Records from a data source

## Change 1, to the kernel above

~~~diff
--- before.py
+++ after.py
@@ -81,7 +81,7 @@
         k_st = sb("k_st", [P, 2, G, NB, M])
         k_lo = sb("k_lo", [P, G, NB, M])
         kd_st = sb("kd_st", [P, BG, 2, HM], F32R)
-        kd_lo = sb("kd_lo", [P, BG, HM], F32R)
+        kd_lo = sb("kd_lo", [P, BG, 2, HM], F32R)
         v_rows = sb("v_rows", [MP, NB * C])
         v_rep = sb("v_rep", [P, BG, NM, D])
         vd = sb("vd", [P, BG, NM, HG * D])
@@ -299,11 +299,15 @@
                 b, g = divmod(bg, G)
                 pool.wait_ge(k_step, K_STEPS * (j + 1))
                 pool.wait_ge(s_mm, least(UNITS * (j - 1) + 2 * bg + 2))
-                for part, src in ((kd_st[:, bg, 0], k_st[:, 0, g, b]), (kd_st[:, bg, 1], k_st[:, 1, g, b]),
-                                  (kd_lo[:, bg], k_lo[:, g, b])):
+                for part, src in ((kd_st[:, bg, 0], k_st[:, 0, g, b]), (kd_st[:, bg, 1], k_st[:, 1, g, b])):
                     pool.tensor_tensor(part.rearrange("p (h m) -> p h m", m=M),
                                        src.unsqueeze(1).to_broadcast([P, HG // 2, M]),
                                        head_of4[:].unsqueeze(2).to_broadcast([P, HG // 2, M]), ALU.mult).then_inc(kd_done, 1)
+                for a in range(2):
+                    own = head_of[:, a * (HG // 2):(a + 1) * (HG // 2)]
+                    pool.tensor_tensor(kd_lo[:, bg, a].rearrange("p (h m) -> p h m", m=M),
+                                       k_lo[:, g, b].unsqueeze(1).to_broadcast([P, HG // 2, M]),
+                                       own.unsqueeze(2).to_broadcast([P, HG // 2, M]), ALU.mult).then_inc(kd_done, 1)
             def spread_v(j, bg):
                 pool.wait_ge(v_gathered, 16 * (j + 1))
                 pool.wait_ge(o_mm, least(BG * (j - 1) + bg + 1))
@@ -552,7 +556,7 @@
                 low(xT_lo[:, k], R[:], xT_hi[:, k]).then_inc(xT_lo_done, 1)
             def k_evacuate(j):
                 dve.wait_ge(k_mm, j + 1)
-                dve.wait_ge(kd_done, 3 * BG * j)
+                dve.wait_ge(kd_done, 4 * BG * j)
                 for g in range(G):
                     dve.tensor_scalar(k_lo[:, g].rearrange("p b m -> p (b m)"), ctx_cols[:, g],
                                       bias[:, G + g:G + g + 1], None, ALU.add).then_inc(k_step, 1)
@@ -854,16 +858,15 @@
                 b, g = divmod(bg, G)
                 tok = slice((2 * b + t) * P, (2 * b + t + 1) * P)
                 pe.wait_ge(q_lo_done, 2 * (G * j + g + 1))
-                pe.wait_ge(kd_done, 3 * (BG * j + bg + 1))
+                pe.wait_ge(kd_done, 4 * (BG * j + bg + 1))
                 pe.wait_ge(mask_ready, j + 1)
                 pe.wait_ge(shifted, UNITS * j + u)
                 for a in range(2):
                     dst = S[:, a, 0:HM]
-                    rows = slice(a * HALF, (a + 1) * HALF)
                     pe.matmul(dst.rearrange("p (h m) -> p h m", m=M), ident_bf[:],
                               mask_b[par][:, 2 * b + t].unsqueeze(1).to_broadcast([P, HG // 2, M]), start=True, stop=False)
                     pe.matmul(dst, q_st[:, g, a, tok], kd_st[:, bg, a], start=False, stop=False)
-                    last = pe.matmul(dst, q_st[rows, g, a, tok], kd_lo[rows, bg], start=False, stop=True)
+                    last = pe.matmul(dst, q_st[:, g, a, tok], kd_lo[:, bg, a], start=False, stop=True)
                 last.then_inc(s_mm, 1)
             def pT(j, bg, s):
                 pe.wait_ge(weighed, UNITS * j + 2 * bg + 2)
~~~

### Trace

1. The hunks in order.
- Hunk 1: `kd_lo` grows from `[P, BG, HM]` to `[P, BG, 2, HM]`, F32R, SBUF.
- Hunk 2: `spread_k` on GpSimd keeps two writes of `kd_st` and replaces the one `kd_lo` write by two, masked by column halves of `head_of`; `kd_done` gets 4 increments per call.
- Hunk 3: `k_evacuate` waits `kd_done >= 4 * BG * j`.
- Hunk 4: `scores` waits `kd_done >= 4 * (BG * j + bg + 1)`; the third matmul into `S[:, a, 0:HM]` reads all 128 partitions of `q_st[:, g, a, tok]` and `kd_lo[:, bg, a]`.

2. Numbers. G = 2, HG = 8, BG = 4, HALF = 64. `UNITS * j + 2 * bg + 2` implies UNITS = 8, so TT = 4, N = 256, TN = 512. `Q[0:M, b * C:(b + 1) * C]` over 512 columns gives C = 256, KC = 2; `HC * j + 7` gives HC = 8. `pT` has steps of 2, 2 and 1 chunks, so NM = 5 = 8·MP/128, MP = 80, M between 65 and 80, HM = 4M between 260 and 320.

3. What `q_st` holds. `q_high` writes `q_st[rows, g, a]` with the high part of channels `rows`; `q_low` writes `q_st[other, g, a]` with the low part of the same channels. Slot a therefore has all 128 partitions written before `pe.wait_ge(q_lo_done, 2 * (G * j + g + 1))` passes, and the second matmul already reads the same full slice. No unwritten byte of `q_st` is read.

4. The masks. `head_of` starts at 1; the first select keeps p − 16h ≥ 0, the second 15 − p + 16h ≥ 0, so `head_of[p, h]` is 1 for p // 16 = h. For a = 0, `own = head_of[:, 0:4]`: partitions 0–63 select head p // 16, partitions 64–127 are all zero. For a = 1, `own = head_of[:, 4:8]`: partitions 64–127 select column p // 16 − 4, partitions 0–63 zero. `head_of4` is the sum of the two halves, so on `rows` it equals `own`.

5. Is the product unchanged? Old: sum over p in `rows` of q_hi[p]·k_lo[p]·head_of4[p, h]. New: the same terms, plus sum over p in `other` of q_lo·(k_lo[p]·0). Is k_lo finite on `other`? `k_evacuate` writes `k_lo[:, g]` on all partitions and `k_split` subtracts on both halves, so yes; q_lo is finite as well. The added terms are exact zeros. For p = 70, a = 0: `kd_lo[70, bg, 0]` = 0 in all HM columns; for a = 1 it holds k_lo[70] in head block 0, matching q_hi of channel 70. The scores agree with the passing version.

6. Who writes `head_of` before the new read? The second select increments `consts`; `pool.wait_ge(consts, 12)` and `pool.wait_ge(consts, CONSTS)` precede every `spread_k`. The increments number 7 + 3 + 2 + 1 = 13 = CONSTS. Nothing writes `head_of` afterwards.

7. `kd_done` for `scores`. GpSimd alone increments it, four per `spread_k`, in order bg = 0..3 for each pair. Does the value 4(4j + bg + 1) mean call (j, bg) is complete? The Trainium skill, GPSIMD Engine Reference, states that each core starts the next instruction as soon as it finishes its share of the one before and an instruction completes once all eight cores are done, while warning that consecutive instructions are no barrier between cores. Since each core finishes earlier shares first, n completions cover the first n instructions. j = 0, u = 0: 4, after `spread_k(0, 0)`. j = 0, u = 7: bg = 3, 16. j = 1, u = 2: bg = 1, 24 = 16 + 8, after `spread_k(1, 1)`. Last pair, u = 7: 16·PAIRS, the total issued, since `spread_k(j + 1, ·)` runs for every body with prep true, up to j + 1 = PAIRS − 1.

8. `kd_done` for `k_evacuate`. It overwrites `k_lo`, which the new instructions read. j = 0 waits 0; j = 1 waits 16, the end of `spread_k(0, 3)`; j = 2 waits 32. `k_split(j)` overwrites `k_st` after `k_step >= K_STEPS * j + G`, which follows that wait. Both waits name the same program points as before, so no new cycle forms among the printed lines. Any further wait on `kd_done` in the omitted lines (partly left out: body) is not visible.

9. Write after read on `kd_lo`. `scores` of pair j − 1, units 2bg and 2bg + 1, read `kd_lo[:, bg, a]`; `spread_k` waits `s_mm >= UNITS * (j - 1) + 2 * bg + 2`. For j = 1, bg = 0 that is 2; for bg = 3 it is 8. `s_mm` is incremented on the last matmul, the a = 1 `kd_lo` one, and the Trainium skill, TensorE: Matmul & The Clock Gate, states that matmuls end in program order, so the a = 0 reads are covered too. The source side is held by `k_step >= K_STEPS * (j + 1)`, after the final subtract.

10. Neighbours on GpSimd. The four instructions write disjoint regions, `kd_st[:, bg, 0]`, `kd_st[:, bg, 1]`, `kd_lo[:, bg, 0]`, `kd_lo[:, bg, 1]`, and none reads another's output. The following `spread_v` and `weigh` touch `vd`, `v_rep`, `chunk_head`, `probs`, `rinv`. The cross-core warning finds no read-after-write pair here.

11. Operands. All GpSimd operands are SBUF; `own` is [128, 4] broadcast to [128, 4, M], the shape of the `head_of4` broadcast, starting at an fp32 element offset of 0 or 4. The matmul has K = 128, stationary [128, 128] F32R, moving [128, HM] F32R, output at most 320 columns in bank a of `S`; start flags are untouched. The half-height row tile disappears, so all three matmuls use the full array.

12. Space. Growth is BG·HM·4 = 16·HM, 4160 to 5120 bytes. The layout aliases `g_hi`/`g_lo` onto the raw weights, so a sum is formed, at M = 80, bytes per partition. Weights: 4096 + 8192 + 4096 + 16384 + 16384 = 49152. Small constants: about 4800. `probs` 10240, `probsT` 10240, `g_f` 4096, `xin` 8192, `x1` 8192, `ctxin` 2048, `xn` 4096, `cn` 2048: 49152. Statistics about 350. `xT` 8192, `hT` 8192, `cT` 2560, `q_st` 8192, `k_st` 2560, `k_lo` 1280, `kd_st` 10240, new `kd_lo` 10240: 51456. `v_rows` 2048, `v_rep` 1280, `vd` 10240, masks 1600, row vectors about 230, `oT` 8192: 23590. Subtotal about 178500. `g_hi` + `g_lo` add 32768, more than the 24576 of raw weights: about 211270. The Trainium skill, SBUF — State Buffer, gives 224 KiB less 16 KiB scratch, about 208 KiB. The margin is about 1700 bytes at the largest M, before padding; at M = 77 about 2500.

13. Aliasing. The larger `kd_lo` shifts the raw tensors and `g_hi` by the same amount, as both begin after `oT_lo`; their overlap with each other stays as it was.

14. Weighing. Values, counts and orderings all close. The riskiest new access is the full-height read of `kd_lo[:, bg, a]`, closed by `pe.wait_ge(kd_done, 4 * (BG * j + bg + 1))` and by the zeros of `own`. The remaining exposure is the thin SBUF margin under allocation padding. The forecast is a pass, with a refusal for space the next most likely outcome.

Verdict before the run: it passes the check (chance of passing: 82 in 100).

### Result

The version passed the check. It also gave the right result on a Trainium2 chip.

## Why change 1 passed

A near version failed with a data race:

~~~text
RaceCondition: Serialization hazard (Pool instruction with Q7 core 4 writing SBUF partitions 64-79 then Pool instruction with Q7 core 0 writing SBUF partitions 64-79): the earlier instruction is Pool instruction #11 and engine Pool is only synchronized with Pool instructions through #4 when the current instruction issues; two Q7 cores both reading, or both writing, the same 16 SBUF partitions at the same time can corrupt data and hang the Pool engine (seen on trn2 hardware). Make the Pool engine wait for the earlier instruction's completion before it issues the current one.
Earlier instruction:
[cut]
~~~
...
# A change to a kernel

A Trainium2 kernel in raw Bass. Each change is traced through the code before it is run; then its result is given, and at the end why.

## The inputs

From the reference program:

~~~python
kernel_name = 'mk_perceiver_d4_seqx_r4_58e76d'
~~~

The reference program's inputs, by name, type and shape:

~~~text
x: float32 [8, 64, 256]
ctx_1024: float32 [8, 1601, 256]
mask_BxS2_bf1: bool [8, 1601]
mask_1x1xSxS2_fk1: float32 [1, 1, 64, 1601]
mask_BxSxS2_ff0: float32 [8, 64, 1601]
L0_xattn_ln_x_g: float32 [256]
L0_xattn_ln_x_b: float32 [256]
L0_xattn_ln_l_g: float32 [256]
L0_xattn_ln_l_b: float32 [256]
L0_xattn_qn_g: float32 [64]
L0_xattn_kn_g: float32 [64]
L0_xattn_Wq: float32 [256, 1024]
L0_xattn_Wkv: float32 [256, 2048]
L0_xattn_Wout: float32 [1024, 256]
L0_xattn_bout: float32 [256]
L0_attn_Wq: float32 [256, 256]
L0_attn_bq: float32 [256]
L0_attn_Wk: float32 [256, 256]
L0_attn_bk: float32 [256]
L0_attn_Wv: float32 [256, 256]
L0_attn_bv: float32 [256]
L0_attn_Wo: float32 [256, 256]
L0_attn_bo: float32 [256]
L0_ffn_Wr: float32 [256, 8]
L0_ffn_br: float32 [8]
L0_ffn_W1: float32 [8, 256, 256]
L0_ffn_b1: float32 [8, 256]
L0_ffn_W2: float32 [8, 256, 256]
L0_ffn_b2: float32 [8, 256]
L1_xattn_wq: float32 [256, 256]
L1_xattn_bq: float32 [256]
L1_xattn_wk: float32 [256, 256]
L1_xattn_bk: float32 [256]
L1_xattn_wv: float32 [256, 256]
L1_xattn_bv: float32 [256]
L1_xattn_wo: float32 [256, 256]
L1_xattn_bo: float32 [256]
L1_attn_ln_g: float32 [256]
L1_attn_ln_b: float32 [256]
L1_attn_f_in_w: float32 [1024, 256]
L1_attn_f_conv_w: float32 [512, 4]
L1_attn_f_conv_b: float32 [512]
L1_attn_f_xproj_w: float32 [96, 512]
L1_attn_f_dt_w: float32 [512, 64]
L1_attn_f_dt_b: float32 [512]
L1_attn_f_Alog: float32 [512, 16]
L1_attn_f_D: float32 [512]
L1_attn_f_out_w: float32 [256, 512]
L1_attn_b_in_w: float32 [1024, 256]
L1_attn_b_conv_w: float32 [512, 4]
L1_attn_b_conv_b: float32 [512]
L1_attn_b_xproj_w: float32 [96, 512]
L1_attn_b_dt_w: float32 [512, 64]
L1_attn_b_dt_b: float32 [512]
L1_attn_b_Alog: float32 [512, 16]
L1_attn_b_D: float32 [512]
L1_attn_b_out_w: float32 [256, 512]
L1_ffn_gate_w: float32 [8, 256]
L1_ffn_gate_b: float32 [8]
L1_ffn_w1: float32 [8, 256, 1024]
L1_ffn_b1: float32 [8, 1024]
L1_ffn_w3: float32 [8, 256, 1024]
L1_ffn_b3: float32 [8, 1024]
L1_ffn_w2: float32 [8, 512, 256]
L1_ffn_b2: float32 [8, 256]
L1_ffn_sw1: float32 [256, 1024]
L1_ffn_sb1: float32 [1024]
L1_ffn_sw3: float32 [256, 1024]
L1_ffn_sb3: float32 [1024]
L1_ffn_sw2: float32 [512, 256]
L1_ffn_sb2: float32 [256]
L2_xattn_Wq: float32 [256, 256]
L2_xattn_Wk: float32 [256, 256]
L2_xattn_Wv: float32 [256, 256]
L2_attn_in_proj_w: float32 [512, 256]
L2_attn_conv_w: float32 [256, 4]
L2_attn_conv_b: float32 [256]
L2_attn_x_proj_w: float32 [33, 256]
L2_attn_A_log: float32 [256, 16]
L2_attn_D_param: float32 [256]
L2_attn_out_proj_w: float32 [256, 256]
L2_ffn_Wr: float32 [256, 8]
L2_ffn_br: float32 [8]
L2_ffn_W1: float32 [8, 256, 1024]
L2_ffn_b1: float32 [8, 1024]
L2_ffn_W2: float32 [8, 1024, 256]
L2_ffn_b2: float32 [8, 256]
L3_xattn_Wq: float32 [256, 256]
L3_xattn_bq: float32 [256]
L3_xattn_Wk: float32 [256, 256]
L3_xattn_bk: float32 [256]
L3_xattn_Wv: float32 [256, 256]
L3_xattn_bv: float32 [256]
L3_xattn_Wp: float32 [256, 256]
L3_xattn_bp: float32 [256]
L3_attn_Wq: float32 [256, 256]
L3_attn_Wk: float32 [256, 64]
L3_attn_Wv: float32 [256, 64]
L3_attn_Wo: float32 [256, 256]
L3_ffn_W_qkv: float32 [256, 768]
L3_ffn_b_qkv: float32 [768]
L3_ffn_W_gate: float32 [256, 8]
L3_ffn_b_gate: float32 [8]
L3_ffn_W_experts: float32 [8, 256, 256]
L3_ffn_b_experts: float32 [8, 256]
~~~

## Work required
Please write out, exactly as they appear above, only the lines in the stretch from the line with "L1_attn_f_Alog: float32 [512, 16]" through the line with "L2_xattn_Wk: float32 [256, 256]".

## Answer for the task
L1_attn_f_Alog: float32 [512, 16]
L1_attn_f_D: float32 [512]
L1_attn_f_out_w: float32 [256, 512]
L1_attn_b_in_w: float32 [1024, 256]
L1_attn_b_conv_w: float32 [512, 4]
L1_attn_b_conv_b: float32 [512]
L1_attn_b_xproj_w: float32 [96, 512]
L1_attn_b_dt_w: float32 [512, 64]
L1_attn_b_dt_b: float32 [512]
L1_attn_b_Alog: float32 [512, 16]
L1_attn_b_D: float32 [512]
L1_attn_b_out_w: float32 [256, 512]
L1_ffn_gate_w: float32 [8, 256]
L1_ffn_gate_b: float32 [8]
L1_ffn_w1: float32 [8, 256, 1024]
L1_ffn_b1: float32 [8, 1024]
L1_ffn_w3: float32 [8, 256, 1024]
L1_ffn_b3: float32 [8, 1024]
L1_ffn_w2: float32 [8, 512, 256]
L1_ffn_b2: float32 [8, 256]
L1_ffn_sw1: float32 [256, 1024]
L1_ffn_sb1: float32 [1024]
L1_ffn_sw3: float32 [256, 1024]
L1_ffn_sb3: float32 [1024]
L1_ffn_sw2: float32 [512, 256]
L1_ffn_sb2: float32 [256]
L2_xattn_Wq: float32 [256, 256]
L2_xattn_Wk: float32 [256, 256]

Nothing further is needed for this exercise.